'''

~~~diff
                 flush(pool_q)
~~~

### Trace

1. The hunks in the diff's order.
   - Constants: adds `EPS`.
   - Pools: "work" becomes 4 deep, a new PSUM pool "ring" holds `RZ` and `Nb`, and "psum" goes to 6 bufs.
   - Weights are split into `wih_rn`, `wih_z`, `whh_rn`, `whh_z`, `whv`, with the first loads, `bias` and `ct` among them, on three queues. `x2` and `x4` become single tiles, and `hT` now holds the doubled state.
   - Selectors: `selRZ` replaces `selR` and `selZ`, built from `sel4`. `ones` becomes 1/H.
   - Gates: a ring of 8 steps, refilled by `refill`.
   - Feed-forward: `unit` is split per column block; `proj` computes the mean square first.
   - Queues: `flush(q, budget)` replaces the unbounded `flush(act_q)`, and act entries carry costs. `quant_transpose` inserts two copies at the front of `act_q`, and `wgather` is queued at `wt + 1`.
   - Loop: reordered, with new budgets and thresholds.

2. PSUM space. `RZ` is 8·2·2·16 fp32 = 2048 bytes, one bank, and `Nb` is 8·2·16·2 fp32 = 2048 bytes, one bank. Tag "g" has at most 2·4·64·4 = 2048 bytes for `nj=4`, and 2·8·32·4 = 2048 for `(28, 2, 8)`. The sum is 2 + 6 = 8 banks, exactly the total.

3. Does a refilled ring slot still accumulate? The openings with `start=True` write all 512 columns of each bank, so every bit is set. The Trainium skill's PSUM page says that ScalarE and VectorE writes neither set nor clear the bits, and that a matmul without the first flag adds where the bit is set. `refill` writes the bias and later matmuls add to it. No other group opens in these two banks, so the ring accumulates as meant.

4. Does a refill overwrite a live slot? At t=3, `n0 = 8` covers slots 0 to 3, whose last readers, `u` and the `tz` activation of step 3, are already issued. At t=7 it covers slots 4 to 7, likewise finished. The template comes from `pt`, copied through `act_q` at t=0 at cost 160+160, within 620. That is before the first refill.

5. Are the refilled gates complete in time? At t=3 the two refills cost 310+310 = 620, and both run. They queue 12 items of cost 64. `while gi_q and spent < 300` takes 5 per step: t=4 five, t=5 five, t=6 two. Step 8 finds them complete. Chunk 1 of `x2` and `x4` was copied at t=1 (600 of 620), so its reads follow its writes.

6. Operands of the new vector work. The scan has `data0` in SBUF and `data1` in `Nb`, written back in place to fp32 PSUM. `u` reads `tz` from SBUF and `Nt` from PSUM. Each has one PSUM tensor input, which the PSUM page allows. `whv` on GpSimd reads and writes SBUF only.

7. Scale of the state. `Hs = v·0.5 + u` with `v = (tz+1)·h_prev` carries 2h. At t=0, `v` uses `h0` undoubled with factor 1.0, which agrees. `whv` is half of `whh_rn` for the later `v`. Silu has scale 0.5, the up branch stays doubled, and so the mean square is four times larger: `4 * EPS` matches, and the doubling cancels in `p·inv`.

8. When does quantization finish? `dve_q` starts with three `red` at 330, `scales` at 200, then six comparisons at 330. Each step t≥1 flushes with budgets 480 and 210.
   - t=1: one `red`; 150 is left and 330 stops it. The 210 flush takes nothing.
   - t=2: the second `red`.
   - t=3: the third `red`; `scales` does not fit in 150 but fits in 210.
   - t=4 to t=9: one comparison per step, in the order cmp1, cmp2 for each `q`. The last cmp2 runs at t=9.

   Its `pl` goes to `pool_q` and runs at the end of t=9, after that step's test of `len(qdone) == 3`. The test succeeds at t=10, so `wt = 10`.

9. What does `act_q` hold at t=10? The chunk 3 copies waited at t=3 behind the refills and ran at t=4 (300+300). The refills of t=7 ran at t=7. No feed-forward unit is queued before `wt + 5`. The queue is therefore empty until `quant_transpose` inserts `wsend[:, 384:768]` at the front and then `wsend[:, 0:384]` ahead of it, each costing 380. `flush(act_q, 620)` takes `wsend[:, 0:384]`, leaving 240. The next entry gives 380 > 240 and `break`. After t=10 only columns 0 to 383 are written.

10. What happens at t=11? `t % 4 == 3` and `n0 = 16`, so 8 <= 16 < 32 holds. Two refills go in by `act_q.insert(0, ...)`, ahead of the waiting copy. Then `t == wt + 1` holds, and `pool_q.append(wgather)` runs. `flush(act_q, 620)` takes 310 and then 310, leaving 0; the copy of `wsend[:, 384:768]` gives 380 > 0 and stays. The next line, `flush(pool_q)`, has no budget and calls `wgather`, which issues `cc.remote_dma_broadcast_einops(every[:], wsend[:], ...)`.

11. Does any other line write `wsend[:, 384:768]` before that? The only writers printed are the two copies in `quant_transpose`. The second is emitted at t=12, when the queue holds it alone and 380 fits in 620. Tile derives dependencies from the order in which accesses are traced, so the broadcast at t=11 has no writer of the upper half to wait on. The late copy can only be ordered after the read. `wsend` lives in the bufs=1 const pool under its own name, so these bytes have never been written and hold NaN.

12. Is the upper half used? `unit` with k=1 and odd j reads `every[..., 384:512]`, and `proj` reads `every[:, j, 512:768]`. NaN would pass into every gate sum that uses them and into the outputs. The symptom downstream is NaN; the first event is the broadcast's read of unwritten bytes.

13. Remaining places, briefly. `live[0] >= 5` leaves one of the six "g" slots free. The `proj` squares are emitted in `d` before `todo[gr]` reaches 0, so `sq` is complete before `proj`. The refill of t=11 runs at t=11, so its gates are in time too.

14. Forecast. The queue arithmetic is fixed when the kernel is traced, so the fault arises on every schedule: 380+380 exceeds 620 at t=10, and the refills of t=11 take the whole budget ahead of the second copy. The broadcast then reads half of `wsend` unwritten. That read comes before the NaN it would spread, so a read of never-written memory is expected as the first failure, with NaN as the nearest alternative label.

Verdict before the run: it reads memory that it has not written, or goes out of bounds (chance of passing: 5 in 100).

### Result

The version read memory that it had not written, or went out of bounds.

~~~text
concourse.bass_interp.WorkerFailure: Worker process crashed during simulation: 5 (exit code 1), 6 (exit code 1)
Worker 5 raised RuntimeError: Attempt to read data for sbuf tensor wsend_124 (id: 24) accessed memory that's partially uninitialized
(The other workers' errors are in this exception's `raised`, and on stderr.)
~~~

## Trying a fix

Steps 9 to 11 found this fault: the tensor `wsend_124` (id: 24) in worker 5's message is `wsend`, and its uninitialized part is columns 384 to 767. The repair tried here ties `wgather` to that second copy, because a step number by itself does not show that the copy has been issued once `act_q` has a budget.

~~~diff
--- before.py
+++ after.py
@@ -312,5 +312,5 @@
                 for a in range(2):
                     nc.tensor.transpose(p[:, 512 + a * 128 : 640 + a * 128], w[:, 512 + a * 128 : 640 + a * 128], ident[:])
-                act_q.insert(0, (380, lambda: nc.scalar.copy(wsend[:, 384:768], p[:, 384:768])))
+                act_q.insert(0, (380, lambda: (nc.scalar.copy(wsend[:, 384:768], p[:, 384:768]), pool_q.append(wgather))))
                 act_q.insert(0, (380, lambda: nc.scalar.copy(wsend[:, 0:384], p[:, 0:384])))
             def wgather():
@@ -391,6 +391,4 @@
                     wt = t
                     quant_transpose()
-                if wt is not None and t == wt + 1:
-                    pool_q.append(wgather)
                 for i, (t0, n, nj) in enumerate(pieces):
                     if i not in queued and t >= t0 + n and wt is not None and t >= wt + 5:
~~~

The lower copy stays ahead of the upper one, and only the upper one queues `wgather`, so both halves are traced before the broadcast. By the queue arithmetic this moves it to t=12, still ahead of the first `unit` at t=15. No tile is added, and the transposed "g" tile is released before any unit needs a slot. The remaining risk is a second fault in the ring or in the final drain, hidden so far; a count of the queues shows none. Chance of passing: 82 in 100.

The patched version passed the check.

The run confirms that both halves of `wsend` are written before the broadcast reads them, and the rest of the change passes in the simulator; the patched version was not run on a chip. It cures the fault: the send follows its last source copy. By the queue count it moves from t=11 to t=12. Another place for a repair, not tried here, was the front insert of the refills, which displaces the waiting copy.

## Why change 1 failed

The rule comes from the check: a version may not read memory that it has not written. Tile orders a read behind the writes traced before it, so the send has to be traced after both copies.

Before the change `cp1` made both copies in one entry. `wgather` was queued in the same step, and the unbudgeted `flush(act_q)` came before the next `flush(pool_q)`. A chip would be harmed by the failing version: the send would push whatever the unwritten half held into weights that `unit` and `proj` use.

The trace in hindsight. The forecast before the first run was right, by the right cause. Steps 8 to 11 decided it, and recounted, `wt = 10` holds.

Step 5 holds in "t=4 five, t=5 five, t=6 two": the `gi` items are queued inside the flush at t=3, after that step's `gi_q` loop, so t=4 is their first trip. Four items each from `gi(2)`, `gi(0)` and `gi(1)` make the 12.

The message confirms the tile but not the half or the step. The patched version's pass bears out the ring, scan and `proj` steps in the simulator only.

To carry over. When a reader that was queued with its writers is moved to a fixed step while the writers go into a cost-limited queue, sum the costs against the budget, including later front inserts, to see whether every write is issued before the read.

'''

▶ _WHAT THIS TASK INVOLVES_
Where does the string "becomes" occur in the listing above? Return every line that contains it.

▶ _WRITTEN REPLY_
   - Pools: "work" becomes 4 deep, a new PSUM pool "ring" holds `RZ` and `Nb`, and "psum" goes to 6 bufs.
   - Selectors: `selRZ` replaces `selR` and `selZ`, built from `sel4`. `ones` becomes 1/H.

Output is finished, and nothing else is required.